Few-Shot Adaptation:
- When provided with 1-2 ground-truth examples (panels A and B), FigEx2 showed superior adaptation capabilities compared to baselines, further improving performance on unseen panels.

5. Significance

Practical Utility: FigEx2 solves a critical bottleneck in scientific literature mining where captions are missing or incomplete. It allows for the automated reconstruction of panel-level semantic details from raw images.
Robustness: The gated fusion mechanism and RL-based alignment prove essential for handling the "open-ended" nature of scientific captioning, where phrasing varies wildly, ensuring the detector remains accurate regardless of text generation quality.

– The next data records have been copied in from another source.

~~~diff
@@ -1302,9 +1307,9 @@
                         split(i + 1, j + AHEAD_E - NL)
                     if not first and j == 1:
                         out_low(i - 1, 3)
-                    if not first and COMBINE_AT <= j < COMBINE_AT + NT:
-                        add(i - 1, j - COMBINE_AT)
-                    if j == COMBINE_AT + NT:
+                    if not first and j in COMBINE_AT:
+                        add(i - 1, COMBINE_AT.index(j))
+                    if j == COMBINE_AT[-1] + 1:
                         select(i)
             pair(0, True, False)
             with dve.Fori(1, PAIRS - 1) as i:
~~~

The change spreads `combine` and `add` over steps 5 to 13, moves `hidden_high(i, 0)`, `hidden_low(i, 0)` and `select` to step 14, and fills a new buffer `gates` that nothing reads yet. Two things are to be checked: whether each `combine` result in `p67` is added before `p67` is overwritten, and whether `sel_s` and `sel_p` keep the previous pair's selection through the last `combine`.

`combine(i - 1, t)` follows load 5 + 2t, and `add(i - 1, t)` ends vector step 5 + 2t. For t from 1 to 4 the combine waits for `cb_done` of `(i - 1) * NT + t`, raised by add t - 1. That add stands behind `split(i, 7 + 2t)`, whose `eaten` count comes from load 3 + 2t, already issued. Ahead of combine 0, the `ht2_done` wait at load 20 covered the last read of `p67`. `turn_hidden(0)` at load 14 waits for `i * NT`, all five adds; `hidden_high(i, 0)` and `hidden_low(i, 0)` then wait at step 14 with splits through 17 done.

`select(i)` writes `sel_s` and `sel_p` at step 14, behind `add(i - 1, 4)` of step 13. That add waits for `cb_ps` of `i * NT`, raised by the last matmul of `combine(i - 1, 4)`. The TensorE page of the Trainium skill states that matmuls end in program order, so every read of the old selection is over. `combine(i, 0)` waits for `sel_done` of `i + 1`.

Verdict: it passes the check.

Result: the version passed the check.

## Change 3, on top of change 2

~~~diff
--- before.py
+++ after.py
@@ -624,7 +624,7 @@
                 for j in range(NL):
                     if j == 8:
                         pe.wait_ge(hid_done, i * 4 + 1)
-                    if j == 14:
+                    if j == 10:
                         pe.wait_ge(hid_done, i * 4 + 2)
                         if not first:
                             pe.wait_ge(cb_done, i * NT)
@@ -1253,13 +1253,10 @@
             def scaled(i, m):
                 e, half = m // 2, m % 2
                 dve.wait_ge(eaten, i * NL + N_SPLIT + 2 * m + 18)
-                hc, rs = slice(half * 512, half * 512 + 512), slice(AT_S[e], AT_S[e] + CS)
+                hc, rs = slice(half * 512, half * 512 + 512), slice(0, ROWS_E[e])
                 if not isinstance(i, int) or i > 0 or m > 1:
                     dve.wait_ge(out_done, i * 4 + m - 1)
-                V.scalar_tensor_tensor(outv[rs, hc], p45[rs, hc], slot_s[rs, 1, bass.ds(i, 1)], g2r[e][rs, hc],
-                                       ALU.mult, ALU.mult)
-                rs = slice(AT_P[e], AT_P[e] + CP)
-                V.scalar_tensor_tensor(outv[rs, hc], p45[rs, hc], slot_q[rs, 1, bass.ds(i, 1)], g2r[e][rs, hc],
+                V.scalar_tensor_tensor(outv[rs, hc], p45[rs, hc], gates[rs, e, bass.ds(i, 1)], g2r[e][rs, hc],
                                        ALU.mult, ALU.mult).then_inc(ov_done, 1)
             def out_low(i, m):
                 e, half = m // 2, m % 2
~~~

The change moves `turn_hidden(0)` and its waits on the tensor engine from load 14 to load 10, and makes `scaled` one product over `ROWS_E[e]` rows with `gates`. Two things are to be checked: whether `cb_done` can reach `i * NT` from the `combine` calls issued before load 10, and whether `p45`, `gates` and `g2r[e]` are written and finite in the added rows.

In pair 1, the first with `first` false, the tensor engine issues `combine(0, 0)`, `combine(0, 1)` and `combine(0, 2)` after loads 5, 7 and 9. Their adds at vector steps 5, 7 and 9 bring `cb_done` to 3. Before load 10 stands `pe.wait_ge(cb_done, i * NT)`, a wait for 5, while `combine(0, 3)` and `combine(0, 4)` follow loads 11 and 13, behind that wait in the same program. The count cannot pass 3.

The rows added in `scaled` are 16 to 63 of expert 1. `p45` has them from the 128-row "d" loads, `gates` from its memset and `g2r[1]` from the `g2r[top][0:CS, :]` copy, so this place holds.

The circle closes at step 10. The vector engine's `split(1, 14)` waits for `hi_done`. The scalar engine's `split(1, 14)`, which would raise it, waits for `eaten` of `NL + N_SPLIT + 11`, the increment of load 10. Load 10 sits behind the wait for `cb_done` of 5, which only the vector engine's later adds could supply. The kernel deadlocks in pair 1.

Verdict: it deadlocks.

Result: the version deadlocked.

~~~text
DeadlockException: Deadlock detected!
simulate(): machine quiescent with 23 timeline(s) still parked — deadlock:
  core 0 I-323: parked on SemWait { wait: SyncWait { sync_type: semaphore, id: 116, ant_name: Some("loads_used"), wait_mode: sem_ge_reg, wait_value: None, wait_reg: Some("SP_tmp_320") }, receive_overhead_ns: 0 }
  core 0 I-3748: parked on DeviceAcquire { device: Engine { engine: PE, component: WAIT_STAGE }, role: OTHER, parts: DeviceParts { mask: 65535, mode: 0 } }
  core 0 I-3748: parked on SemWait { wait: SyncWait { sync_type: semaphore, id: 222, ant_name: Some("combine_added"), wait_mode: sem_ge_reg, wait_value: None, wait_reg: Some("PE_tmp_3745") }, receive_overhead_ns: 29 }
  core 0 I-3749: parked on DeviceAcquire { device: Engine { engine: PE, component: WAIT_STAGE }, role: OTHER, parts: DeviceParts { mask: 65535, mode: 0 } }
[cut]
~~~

Generalization: The ability to transfer knowledge from Biomedical to Physics and Chemistry domains without retraining highlights the model's robustness to domain shifts, making it a versatile tool for multi-disciplinary scientific analysis.
Foundation for Future Research: By establishing high-quality benchmarks (BioSci-Fig-Cap) and demonstrating the efficacy of reward-augmented training for structured scientific outputs, this work sets a new standard for multimodal understanding in scientific domains.